On an individual level, many people have experienced the union of parent and child more profoundly than the spousal union.
And what about all those people who have found marriage a disaster and divorced, or who prefer the single life by choice? In their case, Kennedy is telling them precisely the opposite of what today's tolerance decrees must never be said: “your preferences are defective—you are a failure.”
And so we can argue that Kennedy's benign-sounding intonation is no such thing. It is, instead, judgmental and exclusionary.
But we can't stop there. It isn't enough to say that this conclusion to the opinion marginalizes the faithful and unmarried and badly-married. We have to go to the substance of the claim and prove it wrong. That means holding Kennedy's thinking up to the glare of logic and morality and exploding it.
It isn't hard. This specimen of righteous rhetoric is thin and manipulative. It survives on emotion, not reason.
Look at this sentence:
Their hope is not to be condemned to loneliness, excluded from one of civilization's oldest institutions.
This assertion is so baldly specious and phony that one wonders how none of the clerks caught it on the way out the door. Kennedy appeals to one of civilization's oldest institutions as if it were an empty thing waiting to be filled with couples. His locution suggests that people have been excluded from it for reasons external to marriage itself, as if one-man-and-one-woman weren't essential to the definition of marriage all along.

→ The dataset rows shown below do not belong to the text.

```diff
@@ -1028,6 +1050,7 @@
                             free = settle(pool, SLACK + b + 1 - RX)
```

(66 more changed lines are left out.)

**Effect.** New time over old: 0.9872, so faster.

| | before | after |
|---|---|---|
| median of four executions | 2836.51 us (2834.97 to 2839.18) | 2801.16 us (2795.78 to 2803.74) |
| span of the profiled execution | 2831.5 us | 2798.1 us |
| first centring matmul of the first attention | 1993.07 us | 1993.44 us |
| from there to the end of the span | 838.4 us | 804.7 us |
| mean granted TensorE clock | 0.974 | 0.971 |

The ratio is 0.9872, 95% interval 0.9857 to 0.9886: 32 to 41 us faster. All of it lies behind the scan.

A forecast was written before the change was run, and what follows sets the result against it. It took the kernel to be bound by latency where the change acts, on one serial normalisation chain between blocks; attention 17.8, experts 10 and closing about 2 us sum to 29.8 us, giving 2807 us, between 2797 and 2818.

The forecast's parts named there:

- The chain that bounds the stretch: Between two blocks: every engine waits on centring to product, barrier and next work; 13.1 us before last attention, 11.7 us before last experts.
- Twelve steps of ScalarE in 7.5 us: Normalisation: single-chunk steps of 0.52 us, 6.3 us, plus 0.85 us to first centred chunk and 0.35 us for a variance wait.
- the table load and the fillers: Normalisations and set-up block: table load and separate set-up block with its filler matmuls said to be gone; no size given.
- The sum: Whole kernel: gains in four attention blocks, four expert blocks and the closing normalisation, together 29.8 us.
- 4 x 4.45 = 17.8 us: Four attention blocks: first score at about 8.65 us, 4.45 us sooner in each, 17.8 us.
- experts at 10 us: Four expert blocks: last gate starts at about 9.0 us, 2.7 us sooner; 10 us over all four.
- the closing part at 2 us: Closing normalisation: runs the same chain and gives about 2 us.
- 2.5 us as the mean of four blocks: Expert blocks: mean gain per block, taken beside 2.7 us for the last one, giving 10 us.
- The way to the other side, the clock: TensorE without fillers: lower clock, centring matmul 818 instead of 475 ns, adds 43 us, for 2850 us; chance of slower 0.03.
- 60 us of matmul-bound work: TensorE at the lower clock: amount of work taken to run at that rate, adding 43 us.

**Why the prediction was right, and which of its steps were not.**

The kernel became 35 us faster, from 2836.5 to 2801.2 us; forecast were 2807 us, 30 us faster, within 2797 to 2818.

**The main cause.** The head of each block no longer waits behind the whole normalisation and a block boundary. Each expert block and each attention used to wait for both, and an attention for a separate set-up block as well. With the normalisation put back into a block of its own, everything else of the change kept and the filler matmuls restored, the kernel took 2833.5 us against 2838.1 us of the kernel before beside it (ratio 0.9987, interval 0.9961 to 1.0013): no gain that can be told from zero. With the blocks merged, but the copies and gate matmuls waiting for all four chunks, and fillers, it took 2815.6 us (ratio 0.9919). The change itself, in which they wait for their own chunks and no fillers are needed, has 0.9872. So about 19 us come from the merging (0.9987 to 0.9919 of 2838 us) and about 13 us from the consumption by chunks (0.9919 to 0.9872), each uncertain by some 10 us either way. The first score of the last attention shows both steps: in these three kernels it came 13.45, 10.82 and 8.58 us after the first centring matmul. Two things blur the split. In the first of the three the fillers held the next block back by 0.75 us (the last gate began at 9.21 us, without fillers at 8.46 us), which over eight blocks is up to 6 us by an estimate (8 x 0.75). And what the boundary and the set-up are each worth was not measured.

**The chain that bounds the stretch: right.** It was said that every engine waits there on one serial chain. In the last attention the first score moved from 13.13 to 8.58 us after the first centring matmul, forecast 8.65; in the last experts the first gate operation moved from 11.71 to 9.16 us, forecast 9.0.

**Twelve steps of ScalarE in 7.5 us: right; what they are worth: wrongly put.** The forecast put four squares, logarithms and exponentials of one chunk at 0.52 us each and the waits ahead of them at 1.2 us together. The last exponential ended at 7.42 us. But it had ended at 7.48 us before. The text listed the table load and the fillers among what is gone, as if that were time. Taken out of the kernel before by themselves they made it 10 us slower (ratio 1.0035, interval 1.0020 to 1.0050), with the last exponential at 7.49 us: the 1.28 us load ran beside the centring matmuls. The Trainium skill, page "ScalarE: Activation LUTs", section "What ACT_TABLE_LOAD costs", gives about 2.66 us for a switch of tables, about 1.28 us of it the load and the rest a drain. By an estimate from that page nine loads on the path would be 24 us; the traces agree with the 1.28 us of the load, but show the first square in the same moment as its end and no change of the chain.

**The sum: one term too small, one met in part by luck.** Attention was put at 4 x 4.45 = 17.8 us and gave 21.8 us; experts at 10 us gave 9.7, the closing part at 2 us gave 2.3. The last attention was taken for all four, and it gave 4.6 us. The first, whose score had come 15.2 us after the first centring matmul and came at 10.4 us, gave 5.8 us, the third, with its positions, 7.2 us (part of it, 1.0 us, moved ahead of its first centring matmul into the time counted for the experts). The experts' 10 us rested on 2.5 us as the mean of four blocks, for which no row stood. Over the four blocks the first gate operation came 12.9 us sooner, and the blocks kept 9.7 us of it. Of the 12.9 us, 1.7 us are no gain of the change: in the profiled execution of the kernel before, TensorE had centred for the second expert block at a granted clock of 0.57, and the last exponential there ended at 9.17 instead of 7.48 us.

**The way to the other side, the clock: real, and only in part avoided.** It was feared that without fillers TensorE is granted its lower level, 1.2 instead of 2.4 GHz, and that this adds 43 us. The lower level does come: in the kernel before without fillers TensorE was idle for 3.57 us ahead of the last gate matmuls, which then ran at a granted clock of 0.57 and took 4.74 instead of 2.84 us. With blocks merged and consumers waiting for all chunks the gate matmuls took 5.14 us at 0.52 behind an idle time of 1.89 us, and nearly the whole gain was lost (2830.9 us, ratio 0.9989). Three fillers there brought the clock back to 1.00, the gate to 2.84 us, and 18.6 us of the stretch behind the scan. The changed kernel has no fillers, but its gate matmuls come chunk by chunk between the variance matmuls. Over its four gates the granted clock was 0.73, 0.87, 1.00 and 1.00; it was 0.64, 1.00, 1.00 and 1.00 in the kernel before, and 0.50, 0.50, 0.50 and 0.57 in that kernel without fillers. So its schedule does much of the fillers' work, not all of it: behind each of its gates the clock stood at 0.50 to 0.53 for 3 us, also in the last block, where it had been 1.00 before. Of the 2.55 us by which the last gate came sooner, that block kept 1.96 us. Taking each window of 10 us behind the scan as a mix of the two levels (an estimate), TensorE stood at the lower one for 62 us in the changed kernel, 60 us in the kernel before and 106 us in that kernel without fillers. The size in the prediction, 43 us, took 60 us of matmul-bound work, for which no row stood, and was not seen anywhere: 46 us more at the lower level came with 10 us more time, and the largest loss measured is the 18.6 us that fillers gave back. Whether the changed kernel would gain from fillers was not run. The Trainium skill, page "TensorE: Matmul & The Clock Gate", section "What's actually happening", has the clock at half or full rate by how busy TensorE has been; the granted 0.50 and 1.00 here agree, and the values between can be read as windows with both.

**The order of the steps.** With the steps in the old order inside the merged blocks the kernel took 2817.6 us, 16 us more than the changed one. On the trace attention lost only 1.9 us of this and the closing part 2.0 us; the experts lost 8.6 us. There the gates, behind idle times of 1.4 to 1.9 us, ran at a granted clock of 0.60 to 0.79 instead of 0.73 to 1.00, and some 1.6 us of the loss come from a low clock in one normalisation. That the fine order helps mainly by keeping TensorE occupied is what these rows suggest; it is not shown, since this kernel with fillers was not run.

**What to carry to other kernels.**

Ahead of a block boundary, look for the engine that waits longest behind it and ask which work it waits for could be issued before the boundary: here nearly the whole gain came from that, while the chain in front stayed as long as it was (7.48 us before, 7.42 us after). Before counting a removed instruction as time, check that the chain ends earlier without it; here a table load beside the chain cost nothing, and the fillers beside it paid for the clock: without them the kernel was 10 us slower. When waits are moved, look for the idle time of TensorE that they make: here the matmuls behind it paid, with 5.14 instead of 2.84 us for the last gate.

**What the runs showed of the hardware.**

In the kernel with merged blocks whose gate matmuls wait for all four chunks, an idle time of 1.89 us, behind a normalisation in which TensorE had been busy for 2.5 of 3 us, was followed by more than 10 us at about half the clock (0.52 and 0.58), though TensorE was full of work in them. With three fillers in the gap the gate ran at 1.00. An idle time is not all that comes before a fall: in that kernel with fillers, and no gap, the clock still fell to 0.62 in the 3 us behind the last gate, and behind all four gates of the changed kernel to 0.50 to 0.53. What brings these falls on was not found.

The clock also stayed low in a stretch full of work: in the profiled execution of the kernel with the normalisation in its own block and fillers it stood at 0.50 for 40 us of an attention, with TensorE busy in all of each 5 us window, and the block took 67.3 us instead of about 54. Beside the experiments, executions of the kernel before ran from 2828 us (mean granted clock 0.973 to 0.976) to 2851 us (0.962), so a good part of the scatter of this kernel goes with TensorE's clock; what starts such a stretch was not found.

But that's what marriage always was. To say that admitting same-sex couples to marriage merely removes an artificial barrier is to utter a falsehood. Kennedy's decision doesn't honor the age-old institution. It changes it fundamentally. He cites traditional marriage for authority in this decision, then proceeds to change it for good.

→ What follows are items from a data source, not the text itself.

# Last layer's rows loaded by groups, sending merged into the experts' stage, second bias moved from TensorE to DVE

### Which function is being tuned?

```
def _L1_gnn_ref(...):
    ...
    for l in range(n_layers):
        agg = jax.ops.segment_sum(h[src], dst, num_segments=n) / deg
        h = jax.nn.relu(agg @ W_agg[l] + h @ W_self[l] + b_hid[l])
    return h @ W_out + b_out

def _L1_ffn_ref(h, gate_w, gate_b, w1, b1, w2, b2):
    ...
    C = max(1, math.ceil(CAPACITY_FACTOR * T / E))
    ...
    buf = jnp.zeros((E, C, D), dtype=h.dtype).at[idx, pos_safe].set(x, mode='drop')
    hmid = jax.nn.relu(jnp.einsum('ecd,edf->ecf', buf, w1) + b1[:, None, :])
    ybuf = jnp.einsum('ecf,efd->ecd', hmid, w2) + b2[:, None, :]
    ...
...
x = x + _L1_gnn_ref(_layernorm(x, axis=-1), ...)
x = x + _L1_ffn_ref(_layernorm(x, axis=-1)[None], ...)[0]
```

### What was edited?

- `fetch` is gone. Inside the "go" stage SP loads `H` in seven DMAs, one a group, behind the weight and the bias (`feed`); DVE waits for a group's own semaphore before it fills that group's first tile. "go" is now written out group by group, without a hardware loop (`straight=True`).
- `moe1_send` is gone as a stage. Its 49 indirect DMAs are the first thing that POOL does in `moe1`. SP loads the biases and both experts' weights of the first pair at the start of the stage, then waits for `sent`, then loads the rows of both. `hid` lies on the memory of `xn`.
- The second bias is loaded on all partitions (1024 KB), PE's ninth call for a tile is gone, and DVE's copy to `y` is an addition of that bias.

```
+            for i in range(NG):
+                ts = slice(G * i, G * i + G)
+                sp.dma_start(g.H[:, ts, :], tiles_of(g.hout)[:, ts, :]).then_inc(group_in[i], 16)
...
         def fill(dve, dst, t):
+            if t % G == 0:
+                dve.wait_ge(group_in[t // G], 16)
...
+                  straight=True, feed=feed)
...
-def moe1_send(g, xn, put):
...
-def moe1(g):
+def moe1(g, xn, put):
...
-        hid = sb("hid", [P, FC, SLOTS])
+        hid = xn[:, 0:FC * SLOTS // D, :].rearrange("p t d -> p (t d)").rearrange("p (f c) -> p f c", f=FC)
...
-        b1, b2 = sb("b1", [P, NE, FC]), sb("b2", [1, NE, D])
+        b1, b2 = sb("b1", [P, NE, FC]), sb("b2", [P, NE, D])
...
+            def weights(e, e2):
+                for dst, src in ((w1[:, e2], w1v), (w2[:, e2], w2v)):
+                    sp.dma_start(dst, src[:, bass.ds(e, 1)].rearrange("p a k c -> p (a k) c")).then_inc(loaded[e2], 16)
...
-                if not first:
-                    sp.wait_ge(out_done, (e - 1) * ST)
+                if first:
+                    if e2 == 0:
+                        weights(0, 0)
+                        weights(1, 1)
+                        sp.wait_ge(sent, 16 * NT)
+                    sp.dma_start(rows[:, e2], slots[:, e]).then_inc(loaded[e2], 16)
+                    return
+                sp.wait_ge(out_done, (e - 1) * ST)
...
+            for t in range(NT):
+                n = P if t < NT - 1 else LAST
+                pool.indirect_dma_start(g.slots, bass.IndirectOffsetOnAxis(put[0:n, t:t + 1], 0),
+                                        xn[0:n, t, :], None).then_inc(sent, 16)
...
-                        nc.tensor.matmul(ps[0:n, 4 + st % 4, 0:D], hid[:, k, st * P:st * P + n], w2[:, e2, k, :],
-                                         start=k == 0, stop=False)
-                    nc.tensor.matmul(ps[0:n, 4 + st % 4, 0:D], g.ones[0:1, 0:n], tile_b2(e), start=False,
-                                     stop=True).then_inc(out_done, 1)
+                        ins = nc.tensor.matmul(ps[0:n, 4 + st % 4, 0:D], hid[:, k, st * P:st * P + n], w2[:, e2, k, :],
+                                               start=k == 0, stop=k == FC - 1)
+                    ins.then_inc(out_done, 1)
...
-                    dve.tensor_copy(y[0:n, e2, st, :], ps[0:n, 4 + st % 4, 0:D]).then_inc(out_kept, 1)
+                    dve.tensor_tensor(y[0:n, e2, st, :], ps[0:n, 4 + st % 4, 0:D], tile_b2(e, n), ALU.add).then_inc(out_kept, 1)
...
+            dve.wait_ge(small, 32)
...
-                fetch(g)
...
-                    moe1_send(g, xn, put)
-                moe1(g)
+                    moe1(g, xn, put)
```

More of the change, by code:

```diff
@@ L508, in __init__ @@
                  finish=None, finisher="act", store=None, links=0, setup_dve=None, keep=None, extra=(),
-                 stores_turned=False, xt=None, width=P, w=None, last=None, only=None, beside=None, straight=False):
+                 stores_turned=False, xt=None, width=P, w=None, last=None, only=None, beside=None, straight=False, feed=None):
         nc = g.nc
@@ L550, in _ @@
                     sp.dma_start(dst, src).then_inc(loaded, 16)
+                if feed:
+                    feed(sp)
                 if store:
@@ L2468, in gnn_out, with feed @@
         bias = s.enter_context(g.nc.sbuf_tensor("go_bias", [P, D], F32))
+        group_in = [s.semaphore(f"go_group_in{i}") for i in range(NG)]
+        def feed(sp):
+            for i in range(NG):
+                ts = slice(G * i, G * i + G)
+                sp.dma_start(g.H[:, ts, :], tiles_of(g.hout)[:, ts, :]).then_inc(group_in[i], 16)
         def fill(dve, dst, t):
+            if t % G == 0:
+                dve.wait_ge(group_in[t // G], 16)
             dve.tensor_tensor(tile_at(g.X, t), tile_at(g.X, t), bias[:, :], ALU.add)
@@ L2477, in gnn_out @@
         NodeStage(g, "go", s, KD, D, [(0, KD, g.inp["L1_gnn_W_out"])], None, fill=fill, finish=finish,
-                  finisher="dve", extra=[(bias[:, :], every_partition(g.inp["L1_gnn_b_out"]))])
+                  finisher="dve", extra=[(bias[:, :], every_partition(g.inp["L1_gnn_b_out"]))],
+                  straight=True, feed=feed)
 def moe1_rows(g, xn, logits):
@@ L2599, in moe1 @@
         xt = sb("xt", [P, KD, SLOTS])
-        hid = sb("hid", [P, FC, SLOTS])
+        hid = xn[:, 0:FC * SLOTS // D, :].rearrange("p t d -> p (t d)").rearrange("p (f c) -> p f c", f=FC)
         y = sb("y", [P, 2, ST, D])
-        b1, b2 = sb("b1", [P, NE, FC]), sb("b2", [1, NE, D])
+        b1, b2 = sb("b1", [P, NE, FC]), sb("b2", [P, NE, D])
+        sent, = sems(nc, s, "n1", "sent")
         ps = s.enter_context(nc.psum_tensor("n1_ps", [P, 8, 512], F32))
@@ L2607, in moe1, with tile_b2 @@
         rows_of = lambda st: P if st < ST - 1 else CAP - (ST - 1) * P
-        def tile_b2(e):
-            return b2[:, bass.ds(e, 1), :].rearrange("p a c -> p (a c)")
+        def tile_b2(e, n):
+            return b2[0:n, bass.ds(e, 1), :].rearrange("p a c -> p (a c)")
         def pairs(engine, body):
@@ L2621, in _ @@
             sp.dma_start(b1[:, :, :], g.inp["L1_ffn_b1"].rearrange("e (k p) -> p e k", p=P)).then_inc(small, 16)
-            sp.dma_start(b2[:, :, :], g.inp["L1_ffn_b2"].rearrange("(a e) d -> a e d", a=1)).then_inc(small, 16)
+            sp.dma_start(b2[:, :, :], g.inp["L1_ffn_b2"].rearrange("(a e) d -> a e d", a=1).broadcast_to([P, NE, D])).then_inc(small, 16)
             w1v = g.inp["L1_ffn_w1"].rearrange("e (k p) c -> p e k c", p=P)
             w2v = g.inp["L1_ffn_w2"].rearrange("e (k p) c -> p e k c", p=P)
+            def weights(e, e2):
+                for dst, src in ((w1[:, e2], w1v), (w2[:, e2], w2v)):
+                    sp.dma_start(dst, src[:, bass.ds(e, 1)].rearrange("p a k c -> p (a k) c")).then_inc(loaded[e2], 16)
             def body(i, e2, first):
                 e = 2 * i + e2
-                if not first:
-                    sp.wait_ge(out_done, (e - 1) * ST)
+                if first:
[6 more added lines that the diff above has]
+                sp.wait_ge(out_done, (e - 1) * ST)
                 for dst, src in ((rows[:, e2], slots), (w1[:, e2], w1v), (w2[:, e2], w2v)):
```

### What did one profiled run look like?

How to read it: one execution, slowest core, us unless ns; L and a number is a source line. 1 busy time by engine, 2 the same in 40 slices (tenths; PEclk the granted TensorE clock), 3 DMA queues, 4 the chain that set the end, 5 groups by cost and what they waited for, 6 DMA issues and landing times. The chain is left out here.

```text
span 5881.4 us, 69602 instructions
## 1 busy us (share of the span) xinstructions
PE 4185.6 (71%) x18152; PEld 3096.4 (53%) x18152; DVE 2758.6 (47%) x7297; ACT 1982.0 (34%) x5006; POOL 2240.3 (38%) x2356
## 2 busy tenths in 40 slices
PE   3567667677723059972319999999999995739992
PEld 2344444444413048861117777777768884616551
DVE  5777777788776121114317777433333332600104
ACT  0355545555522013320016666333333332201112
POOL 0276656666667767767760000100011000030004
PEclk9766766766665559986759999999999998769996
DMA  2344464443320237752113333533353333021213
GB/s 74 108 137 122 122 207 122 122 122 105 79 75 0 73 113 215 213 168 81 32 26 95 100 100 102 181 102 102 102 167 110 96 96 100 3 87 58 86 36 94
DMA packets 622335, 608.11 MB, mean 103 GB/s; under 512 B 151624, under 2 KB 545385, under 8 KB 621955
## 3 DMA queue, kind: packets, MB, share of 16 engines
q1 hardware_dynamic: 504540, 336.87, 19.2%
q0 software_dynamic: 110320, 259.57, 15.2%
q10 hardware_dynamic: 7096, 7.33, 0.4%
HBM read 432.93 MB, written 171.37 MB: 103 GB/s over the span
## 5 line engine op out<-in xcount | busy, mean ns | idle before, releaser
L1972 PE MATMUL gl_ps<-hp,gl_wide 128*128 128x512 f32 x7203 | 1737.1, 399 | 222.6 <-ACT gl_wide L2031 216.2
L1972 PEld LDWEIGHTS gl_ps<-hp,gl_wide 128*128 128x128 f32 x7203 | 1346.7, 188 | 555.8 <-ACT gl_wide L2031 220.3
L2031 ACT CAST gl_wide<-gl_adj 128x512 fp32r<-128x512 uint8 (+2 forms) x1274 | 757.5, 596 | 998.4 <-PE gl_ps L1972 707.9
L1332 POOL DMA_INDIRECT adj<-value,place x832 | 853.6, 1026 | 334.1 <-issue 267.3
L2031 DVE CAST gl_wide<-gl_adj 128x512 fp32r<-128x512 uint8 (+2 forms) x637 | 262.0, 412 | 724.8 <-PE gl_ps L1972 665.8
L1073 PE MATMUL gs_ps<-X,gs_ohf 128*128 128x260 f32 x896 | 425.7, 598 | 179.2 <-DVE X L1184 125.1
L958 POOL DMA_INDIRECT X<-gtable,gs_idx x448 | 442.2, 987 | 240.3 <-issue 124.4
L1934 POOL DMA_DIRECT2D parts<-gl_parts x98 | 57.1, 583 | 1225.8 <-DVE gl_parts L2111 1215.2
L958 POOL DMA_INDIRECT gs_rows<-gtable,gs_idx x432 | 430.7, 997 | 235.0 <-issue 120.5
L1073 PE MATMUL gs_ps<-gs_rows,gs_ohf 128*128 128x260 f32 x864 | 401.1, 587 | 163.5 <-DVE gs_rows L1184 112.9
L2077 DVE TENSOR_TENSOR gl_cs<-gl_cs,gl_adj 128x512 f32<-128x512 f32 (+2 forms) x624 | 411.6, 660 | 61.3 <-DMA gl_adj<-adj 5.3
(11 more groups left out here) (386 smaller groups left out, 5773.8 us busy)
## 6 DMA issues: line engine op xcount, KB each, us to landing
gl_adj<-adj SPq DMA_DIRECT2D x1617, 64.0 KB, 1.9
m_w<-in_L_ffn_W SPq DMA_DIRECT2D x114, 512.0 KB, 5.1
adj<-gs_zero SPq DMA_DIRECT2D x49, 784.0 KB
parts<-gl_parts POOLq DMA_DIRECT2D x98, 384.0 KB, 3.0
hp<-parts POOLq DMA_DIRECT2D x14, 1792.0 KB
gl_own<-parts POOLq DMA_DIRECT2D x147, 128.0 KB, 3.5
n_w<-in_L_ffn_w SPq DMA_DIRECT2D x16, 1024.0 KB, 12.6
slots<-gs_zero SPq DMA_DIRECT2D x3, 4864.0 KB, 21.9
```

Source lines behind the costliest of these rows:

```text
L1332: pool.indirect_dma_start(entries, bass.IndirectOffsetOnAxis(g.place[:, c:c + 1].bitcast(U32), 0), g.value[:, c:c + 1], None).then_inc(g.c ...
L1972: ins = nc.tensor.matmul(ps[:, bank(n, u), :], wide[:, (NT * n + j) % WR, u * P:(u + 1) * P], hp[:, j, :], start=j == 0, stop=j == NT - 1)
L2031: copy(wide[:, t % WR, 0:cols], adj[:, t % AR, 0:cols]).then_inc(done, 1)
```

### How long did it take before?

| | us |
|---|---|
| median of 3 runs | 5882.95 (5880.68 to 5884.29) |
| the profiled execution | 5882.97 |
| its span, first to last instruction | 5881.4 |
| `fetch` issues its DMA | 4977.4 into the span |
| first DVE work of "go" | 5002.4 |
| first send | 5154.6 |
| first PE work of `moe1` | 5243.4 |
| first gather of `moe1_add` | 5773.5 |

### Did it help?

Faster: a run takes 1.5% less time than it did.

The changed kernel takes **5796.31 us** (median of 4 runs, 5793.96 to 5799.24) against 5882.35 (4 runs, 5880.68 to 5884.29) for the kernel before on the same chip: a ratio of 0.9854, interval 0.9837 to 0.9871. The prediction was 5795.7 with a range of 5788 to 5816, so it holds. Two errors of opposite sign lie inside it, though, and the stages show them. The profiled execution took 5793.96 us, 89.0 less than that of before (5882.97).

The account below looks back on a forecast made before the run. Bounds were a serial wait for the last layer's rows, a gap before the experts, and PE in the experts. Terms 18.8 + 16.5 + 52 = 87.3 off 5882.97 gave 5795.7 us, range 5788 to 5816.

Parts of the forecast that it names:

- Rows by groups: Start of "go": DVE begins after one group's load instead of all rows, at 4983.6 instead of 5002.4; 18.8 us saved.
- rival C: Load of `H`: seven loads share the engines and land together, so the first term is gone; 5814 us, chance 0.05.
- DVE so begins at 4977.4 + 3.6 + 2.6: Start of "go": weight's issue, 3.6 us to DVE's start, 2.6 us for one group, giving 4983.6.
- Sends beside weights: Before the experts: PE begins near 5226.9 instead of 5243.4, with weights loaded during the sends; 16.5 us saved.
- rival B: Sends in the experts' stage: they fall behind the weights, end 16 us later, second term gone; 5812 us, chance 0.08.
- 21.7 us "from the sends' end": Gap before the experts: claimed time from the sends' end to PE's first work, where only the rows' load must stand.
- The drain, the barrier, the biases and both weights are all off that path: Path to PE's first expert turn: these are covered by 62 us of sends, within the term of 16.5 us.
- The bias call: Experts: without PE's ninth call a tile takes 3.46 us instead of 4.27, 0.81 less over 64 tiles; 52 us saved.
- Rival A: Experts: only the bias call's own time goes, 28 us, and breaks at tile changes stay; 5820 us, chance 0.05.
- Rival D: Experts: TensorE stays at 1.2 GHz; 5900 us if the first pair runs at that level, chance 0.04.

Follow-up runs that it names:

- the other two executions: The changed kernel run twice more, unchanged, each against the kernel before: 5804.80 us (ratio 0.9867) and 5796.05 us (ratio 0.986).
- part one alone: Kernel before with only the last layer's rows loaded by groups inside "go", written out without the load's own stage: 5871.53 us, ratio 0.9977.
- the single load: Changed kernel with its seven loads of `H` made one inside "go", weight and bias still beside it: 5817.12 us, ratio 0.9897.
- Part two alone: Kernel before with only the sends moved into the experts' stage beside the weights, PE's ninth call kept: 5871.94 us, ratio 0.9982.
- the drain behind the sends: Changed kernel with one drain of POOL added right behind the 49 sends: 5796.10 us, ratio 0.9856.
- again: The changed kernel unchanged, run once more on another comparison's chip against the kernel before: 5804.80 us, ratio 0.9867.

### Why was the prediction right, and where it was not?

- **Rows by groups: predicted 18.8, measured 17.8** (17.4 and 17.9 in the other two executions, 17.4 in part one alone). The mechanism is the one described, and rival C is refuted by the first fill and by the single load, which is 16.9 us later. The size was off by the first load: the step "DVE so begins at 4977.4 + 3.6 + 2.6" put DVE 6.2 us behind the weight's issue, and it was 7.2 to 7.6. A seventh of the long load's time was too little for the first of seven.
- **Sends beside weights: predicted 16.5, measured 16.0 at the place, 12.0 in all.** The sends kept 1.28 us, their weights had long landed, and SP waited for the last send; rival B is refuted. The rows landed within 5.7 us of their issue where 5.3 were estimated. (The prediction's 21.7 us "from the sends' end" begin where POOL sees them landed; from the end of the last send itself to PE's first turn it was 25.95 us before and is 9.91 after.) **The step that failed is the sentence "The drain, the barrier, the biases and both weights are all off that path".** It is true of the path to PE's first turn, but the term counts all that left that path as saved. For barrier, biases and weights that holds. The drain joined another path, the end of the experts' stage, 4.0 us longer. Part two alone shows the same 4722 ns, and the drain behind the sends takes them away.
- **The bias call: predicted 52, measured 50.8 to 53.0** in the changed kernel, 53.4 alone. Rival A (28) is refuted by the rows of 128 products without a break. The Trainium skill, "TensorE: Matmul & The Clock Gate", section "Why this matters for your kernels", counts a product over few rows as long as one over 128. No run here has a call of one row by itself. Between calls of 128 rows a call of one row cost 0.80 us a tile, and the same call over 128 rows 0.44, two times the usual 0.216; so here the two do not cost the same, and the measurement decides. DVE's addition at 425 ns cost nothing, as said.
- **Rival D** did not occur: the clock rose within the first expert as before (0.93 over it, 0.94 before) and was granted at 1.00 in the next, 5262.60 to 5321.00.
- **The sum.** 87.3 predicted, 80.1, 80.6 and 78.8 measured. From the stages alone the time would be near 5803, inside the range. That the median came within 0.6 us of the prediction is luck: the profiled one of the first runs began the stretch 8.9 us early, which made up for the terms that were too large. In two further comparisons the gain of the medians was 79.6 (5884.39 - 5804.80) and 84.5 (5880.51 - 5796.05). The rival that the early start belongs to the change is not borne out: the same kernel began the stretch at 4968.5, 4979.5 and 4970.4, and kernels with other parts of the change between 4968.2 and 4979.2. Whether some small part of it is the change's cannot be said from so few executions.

It is no surprise that Justice Kennedy's reasoning is so distorted—and so annoyingly pompous. We've seen it before. The statement in Planned Parenthood v. Casey—“At the heart of liberty is the right to define one's own concept of existence, of meaning, of the universe, and of the mystery of human life”—will endure as a prime specimen of fatuous individualism.
And in the disparate impact decision last week, Kennedy offered another sweeping judgment that waxes rhetorically and wanes semantically. It comes in another closing paragraph, whereby our self-inflating lawyer offers a national moral proclamation:
Much progress remains to be made in our Nation's continuing struggle against racial isolation.
The words tumble forth in two tiresome cliches—”progress remains to be made,” “continuing struggle”—with a new catchword added on: “racial isolation.” Don't ask what “racial isolation” means. The closer you look, the emptier it becomes.
Mark Bauerlein is senior editor of First Things.